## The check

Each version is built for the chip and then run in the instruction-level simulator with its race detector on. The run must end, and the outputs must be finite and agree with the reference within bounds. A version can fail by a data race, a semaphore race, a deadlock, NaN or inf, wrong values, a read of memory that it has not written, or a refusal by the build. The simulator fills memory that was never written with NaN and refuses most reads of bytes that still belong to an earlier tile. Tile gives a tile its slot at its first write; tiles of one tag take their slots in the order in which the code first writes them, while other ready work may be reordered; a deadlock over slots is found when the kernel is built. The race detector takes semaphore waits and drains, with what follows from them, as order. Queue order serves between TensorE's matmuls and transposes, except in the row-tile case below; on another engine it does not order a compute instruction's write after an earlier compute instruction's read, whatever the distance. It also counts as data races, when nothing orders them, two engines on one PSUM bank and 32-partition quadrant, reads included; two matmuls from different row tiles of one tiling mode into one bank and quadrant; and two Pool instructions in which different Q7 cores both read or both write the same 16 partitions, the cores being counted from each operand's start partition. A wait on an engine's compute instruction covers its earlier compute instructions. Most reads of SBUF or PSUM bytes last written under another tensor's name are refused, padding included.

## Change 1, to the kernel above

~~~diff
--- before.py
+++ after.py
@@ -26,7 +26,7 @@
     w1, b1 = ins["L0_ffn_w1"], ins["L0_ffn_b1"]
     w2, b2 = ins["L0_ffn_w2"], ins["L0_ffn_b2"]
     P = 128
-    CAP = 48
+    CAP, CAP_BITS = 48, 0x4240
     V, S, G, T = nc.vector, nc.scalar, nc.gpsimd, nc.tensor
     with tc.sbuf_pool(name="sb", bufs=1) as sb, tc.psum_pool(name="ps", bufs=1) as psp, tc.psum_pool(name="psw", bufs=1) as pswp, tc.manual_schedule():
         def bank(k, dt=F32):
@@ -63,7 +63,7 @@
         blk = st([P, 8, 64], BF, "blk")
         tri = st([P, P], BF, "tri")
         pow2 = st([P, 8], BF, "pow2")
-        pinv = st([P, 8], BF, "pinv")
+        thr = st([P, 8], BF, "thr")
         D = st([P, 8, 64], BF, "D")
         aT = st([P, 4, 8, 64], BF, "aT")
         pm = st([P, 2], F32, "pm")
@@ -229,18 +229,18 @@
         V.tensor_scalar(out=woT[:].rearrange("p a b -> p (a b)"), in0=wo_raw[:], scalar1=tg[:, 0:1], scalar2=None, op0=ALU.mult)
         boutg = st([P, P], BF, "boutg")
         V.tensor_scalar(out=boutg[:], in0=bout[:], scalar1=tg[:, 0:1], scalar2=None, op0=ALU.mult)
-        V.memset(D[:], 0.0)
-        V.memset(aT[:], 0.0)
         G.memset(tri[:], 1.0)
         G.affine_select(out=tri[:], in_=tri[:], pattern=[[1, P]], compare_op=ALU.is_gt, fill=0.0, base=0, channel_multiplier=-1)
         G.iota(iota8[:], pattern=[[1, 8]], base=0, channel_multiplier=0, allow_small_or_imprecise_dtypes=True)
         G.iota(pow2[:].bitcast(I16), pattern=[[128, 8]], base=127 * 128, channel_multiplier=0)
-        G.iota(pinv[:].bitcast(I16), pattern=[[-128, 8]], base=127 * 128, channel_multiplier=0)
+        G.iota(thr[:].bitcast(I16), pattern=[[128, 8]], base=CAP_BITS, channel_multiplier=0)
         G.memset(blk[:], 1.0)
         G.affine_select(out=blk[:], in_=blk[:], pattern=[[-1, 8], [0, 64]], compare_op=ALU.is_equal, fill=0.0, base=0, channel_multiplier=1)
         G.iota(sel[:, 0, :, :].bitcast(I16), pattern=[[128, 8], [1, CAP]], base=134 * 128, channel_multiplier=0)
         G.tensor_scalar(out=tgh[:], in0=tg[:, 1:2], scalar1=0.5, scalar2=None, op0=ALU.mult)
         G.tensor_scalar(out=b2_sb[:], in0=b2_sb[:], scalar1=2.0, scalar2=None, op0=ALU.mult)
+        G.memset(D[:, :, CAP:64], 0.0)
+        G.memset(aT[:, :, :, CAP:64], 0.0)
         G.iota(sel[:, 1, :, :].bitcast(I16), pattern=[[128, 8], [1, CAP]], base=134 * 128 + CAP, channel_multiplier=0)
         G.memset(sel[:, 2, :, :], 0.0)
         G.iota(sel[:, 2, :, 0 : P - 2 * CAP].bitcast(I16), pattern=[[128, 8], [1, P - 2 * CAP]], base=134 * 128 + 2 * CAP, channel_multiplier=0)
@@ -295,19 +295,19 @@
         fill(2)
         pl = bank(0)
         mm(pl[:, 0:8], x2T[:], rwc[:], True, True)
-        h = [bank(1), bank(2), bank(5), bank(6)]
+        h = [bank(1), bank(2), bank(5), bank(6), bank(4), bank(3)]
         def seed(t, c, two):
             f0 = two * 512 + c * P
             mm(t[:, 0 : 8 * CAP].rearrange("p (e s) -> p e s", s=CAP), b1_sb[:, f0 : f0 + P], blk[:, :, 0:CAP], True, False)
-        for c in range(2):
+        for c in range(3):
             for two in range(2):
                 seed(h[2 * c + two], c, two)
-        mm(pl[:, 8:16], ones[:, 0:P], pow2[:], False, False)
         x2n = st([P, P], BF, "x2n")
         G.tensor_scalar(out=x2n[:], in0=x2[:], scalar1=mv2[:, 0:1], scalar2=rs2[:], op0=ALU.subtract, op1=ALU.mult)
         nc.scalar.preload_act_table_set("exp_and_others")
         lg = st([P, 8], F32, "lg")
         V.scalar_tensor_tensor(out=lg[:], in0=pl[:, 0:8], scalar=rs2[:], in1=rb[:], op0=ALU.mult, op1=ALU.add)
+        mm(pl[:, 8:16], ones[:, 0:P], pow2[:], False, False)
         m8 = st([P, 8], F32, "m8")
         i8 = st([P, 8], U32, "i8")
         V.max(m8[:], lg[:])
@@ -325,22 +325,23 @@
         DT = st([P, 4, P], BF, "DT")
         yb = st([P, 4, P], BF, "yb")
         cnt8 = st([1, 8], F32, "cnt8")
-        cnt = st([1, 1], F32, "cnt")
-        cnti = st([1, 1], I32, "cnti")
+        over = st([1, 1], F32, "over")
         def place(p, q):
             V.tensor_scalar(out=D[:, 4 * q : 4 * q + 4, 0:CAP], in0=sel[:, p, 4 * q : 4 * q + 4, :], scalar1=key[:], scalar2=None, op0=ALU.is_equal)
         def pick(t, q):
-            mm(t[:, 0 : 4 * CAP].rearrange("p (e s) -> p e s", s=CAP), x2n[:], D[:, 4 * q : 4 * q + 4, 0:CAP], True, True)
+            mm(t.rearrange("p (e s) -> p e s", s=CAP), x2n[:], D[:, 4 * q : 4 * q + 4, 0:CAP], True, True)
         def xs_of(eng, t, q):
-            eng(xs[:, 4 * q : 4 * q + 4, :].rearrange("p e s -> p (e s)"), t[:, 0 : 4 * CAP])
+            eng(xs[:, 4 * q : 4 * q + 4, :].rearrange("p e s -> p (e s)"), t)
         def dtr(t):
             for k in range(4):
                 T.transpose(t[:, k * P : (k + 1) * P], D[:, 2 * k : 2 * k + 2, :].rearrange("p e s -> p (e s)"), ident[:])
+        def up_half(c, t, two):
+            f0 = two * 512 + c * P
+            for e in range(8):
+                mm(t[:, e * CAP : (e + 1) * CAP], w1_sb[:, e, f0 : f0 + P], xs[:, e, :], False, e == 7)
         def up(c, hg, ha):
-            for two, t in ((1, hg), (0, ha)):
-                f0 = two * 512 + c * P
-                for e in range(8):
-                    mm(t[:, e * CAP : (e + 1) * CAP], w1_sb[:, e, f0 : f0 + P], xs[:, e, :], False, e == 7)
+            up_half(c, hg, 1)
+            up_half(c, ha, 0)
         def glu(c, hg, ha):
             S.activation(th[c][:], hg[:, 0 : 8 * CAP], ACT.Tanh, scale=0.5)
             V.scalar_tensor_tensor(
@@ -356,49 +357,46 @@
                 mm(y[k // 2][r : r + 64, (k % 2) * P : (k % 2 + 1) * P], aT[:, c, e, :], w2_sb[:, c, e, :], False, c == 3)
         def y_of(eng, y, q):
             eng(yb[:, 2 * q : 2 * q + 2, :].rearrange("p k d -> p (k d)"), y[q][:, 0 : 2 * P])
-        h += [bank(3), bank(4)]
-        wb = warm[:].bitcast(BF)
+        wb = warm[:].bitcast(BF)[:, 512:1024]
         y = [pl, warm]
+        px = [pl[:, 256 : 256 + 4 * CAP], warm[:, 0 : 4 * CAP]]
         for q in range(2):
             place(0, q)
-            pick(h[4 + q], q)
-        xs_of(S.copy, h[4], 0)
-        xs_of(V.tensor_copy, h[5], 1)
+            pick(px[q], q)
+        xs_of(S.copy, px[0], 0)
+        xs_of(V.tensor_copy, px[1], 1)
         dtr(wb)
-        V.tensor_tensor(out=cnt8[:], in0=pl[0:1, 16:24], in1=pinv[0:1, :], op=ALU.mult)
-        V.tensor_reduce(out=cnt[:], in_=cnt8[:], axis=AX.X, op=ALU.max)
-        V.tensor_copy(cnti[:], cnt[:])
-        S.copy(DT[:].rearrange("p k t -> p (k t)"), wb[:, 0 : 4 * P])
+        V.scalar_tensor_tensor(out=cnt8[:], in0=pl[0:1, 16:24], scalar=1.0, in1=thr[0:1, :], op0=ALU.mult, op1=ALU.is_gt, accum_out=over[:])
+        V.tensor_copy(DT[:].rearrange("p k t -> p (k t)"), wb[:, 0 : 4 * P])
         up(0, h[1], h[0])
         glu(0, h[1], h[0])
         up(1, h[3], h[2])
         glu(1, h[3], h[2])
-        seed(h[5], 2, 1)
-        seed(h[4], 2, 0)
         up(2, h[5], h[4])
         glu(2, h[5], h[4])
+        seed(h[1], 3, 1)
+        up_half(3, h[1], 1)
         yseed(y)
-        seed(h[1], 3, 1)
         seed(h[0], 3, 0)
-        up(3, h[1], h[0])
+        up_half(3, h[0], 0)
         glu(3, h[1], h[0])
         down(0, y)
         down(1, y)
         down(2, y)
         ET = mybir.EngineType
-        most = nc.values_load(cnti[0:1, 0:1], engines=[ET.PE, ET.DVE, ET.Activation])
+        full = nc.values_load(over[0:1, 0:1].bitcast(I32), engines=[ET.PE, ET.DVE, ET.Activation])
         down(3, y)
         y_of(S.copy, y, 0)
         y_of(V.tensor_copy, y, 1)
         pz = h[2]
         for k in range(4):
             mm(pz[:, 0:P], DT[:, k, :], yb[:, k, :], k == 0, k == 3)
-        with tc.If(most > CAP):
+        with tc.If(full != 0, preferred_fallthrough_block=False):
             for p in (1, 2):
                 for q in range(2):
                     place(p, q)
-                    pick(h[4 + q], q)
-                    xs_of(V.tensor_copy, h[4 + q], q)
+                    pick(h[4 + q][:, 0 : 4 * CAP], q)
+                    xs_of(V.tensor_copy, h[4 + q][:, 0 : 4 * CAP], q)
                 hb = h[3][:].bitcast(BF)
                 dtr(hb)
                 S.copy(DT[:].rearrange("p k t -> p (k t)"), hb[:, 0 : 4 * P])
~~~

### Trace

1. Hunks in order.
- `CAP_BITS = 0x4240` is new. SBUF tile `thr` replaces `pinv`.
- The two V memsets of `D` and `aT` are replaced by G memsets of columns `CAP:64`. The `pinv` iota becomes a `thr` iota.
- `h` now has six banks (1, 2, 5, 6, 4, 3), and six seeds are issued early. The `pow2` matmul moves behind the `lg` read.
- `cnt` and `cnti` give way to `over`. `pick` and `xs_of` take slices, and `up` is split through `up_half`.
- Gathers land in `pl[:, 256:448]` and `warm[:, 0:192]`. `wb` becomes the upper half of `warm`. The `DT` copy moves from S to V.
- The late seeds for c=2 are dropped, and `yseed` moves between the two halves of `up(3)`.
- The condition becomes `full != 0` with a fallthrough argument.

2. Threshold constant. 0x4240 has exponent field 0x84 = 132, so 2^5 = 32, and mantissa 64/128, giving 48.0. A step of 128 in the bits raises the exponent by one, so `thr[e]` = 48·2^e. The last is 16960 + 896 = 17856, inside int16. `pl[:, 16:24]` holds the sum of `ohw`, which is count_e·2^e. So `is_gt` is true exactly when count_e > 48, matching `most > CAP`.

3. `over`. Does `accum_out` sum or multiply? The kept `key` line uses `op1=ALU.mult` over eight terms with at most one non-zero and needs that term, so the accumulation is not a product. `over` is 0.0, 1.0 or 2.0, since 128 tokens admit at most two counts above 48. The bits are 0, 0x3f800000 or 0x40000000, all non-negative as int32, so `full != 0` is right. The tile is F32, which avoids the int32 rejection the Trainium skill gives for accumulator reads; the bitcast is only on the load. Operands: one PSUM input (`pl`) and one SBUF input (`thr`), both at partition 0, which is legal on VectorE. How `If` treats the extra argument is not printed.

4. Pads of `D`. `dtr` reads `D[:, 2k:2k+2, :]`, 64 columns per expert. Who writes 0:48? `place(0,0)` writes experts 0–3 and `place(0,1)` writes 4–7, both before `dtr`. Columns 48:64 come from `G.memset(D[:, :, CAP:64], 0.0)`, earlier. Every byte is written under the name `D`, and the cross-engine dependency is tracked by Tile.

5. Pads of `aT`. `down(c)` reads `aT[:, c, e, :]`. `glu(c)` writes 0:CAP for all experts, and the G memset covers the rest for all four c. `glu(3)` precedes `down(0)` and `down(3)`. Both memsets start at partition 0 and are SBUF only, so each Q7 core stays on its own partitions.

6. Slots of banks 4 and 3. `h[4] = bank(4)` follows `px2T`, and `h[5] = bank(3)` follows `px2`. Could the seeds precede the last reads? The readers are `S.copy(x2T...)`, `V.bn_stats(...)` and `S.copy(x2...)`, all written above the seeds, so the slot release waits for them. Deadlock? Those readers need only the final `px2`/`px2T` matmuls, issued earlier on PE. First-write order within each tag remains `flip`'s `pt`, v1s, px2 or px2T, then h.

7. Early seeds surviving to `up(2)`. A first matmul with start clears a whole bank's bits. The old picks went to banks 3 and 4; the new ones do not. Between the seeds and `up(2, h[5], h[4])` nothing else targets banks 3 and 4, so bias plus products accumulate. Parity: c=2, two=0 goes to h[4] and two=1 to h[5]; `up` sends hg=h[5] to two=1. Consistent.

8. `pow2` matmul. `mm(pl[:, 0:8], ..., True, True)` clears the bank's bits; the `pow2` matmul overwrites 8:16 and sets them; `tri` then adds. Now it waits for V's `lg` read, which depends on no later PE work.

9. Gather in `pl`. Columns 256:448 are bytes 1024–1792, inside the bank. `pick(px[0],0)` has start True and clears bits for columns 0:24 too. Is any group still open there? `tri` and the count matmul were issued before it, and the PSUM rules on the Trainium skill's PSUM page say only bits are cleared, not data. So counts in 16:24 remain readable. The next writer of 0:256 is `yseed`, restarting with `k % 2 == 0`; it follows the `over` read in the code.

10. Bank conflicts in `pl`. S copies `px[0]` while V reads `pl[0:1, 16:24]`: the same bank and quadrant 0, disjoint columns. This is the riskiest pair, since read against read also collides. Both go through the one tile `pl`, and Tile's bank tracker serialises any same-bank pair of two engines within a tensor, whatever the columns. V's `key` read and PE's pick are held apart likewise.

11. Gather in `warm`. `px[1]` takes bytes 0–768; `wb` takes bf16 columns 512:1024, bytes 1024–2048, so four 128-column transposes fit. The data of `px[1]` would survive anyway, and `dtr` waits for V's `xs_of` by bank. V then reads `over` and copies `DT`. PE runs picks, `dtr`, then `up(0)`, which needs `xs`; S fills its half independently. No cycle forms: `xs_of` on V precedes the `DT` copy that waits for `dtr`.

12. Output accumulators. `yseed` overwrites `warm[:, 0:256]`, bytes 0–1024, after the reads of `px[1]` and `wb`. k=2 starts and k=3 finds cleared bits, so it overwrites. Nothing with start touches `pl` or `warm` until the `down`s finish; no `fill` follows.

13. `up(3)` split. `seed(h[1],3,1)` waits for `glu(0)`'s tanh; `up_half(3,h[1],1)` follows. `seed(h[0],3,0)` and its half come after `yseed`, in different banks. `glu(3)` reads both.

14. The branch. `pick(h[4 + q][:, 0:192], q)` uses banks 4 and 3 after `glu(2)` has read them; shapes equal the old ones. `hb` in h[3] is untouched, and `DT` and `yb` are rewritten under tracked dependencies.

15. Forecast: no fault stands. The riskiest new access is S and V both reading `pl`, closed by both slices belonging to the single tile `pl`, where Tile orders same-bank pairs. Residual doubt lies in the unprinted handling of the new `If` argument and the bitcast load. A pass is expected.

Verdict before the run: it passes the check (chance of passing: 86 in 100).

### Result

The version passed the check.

+===+

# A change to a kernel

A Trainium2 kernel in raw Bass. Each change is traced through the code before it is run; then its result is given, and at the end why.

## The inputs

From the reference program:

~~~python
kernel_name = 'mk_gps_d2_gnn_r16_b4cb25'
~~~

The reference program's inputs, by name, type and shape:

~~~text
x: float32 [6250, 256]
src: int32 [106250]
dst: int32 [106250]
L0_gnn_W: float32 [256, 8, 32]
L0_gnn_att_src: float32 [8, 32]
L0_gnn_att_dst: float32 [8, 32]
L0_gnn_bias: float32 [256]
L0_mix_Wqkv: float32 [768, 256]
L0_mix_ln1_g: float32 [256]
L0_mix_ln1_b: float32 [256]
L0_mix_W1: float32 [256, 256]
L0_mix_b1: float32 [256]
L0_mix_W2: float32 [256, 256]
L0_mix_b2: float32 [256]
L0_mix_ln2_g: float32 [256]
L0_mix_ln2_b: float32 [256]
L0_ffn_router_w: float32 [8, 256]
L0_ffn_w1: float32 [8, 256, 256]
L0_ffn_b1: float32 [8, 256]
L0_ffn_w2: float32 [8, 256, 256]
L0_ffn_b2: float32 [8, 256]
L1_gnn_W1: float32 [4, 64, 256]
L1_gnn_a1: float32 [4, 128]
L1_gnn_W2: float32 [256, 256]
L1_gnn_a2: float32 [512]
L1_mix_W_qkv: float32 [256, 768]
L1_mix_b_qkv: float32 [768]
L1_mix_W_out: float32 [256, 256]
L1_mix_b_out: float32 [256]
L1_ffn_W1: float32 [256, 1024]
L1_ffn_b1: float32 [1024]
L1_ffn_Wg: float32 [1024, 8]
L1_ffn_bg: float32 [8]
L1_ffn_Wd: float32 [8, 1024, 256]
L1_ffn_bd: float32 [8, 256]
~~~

+===+

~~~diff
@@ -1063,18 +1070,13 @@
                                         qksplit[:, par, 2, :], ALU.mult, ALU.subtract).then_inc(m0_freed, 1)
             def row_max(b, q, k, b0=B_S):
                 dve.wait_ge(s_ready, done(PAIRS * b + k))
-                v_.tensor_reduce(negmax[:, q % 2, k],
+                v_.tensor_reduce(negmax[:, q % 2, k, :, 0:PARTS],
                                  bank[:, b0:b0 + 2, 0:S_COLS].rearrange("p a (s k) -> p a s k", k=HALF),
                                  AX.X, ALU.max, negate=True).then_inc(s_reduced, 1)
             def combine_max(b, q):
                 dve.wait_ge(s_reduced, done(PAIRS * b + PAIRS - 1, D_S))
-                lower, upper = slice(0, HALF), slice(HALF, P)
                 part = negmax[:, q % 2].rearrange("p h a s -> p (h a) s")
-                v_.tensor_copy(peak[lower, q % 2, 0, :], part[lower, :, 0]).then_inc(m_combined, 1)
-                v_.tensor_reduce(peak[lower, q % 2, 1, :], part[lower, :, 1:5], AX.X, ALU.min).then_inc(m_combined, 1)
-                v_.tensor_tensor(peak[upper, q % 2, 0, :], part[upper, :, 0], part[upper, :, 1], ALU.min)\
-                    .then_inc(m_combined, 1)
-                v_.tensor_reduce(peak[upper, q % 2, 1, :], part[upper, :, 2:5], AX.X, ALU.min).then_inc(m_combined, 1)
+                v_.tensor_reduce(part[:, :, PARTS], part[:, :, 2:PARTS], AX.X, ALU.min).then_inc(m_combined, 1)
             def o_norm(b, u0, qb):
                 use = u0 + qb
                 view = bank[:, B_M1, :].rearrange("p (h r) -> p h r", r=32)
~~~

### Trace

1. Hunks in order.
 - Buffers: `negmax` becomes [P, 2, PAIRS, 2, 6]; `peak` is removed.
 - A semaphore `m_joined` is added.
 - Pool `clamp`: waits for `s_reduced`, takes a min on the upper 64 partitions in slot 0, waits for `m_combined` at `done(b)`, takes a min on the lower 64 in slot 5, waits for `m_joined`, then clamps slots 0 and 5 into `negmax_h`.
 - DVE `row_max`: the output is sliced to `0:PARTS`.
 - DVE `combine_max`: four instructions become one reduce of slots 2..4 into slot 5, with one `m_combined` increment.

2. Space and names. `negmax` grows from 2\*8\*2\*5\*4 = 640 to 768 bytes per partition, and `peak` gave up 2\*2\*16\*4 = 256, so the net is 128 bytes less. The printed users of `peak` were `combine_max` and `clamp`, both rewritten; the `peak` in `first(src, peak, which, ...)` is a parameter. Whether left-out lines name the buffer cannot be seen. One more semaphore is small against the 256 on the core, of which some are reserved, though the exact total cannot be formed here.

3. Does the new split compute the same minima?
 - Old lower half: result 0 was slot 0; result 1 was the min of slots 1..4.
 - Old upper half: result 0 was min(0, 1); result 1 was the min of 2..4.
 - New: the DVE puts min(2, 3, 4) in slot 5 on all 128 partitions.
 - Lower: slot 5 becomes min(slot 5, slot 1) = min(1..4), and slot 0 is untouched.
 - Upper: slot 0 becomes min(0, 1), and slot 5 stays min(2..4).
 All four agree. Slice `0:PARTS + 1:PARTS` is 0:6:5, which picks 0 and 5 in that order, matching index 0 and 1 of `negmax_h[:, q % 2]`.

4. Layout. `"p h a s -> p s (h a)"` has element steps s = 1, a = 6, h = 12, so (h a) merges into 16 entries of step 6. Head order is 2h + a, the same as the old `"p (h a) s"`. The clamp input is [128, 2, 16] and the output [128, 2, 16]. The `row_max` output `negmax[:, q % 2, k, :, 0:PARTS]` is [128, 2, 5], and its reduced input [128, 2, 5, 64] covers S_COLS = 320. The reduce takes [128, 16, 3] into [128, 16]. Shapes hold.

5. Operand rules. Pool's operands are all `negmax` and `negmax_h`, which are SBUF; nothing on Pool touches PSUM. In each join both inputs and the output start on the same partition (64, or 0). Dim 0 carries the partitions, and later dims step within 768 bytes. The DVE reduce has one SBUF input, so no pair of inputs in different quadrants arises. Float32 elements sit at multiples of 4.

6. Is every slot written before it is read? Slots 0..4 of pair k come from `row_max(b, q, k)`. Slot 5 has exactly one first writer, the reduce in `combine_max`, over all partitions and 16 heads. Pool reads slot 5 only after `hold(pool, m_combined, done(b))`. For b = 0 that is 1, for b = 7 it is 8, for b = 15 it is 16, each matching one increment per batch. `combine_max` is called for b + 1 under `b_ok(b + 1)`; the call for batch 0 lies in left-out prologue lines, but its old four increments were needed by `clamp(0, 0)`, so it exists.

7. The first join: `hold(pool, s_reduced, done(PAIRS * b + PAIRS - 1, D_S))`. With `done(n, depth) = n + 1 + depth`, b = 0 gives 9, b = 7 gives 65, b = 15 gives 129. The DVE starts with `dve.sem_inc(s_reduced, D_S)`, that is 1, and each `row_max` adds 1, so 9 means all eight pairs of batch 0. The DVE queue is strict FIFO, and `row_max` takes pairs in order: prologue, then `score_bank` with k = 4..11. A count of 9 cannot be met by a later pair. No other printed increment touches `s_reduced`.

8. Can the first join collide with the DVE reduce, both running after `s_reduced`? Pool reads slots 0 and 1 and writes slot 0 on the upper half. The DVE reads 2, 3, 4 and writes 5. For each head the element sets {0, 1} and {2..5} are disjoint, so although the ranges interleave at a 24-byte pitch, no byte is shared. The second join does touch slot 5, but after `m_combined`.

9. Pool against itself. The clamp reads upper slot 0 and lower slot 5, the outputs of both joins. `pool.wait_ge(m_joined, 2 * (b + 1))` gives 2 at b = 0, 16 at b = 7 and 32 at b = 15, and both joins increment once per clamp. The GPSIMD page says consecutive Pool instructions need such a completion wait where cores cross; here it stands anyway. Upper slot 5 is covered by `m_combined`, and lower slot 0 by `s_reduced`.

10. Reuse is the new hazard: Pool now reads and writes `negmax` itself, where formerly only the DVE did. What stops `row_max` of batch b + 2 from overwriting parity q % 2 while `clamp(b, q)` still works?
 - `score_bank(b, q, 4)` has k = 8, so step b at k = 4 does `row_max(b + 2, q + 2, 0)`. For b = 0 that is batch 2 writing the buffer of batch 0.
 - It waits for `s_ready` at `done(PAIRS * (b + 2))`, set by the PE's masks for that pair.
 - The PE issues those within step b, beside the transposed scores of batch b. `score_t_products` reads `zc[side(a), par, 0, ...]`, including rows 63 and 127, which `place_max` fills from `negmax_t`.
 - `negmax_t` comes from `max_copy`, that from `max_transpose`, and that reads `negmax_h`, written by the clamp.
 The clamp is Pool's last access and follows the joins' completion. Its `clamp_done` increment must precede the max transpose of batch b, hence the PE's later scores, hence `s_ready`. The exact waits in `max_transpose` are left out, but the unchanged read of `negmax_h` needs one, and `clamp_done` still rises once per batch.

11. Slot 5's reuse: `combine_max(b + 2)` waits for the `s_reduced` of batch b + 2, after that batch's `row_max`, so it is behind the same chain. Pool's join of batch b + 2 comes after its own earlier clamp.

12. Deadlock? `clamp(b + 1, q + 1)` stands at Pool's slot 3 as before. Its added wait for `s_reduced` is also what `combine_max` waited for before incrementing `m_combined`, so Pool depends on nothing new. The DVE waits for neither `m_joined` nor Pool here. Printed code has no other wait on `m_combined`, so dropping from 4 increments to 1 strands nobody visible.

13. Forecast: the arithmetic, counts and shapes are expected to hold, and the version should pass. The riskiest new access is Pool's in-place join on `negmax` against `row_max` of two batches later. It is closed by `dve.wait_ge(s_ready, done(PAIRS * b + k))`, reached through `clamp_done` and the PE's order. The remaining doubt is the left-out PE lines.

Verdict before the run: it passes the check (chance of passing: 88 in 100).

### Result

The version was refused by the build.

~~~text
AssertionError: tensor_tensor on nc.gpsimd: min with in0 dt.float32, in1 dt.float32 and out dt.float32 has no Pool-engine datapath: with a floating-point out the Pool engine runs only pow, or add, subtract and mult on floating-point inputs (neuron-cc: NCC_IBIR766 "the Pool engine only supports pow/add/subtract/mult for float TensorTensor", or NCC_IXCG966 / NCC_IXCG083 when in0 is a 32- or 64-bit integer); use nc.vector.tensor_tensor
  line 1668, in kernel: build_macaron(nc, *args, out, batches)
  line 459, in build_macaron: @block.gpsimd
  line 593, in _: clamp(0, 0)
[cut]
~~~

+===+

* [TASK GOAL]: For this task, write out exactly the lines of the entries above, starting at the line with "The clamp is" and ending at the line with "11. Slot 5's", both included, and no others.

* [EXPECTED OUTPUT]:
 The clamp is Pool's last access and follows the joins' completion. Its `clamp_done` increment must precede the max transpose of batch b, hence the PE's later scores, hence `s_ready`. The exact waits in `max_transpose` are left out, but the unchanged read of `negmax_h` needs one, and `clamp_done` still rises once per batch.

11. Slot 5's reuse: `combine_max(b + 2)` waits for the `s_reduced` of batch b + 2, after that batch's `row_max`, so it is behind the same chain. Pool's join of batch b + 2 comes after its own earlier clamp.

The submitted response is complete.